**The data**
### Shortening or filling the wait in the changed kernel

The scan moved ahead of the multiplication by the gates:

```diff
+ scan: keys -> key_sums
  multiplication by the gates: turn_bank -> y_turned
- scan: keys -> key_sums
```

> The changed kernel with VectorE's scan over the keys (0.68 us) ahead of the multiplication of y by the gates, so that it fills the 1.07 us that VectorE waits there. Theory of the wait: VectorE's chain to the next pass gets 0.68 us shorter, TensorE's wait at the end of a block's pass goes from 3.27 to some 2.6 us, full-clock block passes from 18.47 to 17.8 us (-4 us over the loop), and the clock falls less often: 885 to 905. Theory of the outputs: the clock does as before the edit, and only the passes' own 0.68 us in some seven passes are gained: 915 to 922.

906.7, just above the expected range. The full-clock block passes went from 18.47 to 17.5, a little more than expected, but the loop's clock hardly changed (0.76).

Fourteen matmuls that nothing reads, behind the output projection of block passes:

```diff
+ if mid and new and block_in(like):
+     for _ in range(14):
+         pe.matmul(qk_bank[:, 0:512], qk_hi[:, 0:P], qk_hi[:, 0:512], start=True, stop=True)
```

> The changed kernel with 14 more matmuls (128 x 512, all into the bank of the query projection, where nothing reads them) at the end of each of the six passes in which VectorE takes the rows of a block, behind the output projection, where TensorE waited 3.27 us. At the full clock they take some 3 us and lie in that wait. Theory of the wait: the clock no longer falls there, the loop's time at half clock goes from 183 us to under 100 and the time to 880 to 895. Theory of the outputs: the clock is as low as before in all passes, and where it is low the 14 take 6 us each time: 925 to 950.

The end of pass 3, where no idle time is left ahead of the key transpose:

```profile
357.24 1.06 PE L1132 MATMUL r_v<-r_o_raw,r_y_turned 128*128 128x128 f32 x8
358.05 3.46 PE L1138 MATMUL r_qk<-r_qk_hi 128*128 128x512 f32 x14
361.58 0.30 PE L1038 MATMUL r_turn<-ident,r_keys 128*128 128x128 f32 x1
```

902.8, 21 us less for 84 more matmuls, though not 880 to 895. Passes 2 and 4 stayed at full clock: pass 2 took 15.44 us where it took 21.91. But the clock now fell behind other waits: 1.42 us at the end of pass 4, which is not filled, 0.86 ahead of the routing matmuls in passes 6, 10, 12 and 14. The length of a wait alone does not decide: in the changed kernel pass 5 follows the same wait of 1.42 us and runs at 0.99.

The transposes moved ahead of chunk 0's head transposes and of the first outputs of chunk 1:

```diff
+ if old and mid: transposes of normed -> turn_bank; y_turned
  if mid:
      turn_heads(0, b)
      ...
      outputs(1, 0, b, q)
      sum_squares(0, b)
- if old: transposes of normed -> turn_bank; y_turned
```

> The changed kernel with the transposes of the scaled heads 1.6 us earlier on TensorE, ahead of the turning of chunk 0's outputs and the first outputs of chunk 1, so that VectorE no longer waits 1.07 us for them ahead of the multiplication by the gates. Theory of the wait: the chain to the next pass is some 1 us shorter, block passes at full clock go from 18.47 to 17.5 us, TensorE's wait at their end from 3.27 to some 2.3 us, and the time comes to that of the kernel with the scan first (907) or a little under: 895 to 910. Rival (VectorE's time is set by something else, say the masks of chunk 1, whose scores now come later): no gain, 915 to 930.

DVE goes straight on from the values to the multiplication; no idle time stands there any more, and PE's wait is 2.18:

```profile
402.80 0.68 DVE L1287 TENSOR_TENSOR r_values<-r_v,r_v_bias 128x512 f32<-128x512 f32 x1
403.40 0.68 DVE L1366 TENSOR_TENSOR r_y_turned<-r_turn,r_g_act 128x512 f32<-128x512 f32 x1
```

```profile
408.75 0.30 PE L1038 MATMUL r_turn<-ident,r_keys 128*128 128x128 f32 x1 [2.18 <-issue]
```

**Your objective**
Where does "range" occur in the data? Copy each line that has it.

**Result**
906.7, just above the expected range. The full-clock block passes went from 18.47 to 17.5, a little more than expected, but the loop's clock hardly changed (0.76).
+     for _ in range(14):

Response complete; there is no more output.